De Mello sugiere que ansiar a Dios como una entidad concebible o persona, a menudo, lleva a crear imágenes y apegos a esas imágenes, no a la verdadera liberación. La "gracia de Cristo" o la "liberación" pueden manifestarse como una comprensión más profunda de la realidad y de uno mismo. La tarea es la auto-observación, el autoconocimiento, la autocomprensión, la autoliberación, lo cual conduce a una mejor comprensión de lo que es Dios, "más allá del entendimiento".
Si la programación es responsable, ¿cómo no culparla?

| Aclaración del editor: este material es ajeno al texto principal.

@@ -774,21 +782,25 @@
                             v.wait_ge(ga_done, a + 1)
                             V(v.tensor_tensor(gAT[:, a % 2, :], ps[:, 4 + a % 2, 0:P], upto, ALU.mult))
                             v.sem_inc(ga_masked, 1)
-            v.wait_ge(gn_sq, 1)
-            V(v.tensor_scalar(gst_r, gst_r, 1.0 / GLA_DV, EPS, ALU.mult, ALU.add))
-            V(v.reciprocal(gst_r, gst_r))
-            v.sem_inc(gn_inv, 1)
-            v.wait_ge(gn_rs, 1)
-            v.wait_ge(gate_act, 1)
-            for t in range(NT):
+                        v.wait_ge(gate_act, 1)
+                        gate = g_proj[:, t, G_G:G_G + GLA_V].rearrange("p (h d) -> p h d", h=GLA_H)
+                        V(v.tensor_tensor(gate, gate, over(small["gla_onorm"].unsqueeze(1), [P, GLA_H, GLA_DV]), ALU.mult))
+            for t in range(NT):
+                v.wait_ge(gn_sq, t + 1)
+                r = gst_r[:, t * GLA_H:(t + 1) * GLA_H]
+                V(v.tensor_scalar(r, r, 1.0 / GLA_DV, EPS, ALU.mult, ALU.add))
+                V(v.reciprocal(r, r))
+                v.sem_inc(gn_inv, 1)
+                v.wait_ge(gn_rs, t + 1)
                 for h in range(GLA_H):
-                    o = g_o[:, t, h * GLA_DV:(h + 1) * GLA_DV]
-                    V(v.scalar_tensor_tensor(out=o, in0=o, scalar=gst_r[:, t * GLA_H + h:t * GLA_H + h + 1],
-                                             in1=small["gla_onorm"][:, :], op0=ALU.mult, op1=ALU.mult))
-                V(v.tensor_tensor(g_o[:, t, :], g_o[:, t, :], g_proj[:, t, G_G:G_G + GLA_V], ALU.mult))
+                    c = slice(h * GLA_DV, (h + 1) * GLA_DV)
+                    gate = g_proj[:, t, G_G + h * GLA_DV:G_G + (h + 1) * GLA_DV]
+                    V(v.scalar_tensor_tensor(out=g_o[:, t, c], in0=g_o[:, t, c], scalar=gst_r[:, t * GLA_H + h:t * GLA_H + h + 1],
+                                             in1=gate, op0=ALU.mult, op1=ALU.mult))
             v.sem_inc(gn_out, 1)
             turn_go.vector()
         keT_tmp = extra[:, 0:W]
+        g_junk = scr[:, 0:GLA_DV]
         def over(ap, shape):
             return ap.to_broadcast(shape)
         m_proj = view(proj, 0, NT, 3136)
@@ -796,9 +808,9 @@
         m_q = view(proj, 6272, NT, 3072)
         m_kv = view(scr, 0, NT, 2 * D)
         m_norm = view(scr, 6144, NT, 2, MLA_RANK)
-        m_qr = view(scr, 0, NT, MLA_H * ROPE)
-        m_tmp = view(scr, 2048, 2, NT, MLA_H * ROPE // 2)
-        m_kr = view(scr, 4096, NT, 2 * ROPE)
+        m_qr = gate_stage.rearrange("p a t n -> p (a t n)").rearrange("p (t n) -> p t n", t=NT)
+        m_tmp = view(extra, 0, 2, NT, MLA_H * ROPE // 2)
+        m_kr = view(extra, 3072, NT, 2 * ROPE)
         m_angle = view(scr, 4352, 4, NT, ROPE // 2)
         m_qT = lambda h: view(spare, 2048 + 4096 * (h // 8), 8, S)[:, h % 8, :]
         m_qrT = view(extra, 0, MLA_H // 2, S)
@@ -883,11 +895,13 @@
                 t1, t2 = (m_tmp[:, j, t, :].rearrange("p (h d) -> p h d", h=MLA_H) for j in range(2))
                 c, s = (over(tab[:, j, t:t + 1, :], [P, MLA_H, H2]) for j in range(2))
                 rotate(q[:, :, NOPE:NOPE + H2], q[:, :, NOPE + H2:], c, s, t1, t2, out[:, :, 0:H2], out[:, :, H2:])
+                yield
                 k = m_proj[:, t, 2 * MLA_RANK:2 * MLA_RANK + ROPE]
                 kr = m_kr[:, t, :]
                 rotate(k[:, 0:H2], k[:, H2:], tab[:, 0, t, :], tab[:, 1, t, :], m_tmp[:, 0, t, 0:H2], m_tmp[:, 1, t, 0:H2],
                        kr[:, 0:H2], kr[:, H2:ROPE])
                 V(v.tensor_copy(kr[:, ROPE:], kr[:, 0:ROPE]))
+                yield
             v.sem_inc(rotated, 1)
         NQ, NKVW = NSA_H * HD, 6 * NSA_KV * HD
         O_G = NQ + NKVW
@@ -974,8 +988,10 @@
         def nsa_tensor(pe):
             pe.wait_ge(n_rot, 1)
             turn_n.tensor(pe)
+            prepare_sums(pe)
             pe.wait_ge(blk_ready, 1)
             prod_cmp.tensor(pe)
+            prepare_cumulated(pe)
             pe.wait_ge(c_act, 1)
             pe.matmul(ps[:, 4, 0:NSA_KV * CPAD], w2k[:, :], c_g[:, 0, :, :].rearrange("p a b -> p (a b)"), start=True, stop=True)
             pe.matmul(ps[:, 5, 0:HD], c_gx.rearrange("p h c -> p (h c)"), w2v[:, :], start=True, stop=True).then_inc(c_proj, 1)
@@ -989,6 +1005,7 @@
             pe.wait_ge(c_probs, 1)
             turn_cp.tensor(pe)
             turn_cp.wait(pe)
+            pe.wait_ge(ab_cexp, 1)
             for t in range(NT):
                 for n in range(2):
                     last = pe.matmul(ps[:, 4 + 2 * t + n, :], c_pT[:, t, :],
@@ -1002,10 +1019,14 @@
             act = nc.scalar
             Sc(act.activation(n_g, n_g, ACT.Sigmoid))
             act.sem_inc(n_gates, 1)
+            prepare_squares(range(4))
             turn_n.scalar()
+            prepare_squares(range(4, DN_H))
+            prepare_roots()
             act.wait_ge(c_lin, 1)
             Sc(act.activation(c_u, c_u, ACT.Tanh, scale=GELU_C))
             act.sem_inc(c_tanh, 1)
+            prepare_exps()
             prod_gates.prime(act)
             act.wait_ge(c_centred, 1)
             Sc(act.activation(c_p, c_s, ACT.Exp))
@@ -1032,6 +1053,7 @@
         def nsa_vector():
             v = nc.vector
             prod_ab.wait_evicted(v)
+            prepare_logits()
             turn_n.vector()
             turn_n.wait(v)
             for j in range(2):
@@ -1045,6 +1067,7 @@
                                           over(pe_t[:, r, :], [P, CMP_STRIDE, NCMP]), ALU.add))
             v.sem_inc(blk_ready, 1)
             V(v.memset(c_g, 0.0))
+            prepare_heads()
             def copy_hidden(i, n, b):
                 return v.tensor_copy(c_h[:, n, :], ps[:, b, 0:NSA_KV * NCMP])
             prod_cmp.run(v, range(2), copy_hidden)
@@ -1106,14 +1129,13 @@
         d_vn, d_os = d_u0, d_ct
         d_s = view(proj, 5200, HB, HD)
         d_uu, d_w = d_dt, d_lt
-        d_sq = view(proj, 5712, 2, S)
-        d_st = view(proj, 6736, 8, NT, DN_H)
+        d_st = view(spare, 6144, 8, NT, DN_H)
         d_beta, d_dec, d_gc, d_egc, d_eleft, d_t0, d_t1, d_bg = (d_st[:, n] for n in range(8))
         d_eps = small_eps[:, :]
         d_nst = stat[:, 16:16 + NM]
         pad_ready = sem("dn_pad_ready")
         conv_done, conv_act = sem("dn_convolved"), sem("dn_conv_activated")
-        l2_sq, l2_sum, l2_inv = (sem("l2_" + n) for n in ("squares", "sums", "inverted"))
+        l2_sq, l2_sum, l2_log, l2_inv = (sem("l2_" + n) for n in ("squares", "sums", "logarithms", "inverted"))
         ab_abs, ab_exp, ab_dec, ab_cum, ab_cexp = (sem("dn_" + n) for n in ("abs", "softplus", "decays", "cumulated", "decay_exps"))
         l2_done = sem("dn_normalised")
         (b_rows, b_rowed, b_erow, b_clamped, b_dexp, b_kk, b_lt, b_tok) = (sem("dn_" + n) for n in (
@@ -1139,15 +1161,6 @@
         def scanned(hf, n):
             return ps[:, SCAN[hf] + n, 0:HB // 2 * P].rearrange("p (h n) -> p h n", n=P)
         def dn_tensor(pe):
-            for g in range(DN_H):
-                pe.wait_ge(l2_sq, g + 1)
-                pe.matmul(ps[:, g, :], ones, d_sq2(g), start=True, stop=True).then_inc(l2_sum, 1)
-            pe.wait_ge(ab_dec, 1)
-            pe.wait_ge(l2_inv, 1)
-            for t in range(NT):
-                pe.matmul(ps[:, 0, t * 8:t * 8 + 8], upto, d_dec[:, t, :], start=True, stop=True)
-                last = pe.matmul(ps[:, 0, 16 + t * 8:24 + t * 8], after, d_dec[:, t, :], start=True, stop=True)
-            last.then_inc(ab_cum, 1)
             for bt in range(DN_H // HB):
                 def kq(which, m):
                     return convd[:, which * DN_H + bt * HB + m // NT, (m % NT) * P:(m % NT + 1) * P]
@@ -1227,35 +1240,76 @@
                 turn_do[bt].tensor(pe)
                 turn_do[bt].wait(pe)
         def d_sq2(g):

No se debe culpar la programación, sino comprenderla. Culparla sería eludir la responsabilidad. La madurez implica aceptar la responsabilidad con inteligencia: reconocer que la perturbación se origina en la programación, no en la realidad ni en uno mismo de forma deliberada. Al comprender esto, la perturbación se disipa por sí sola, permitiendo una paz perfecta y una mayor capacidad para enfrentar la vida.
En resumen, los libros son más que meros objetos; son herramientas poderosas para la libertad personal y el autoconocimiento. Nos invitan a cuestionar nuestras creencias, a desmantelar nuestra programación y a encontrar la fuente inagotable de felicidad que reside en nuestro interior. Al leer con una mente abierta y un corazón dispuesto, podemos, como Anthony de Mello, redescubrir la vida y aprender a disfrutar de cada minuto, liberados de las cadenas del apego y el sufrimiento.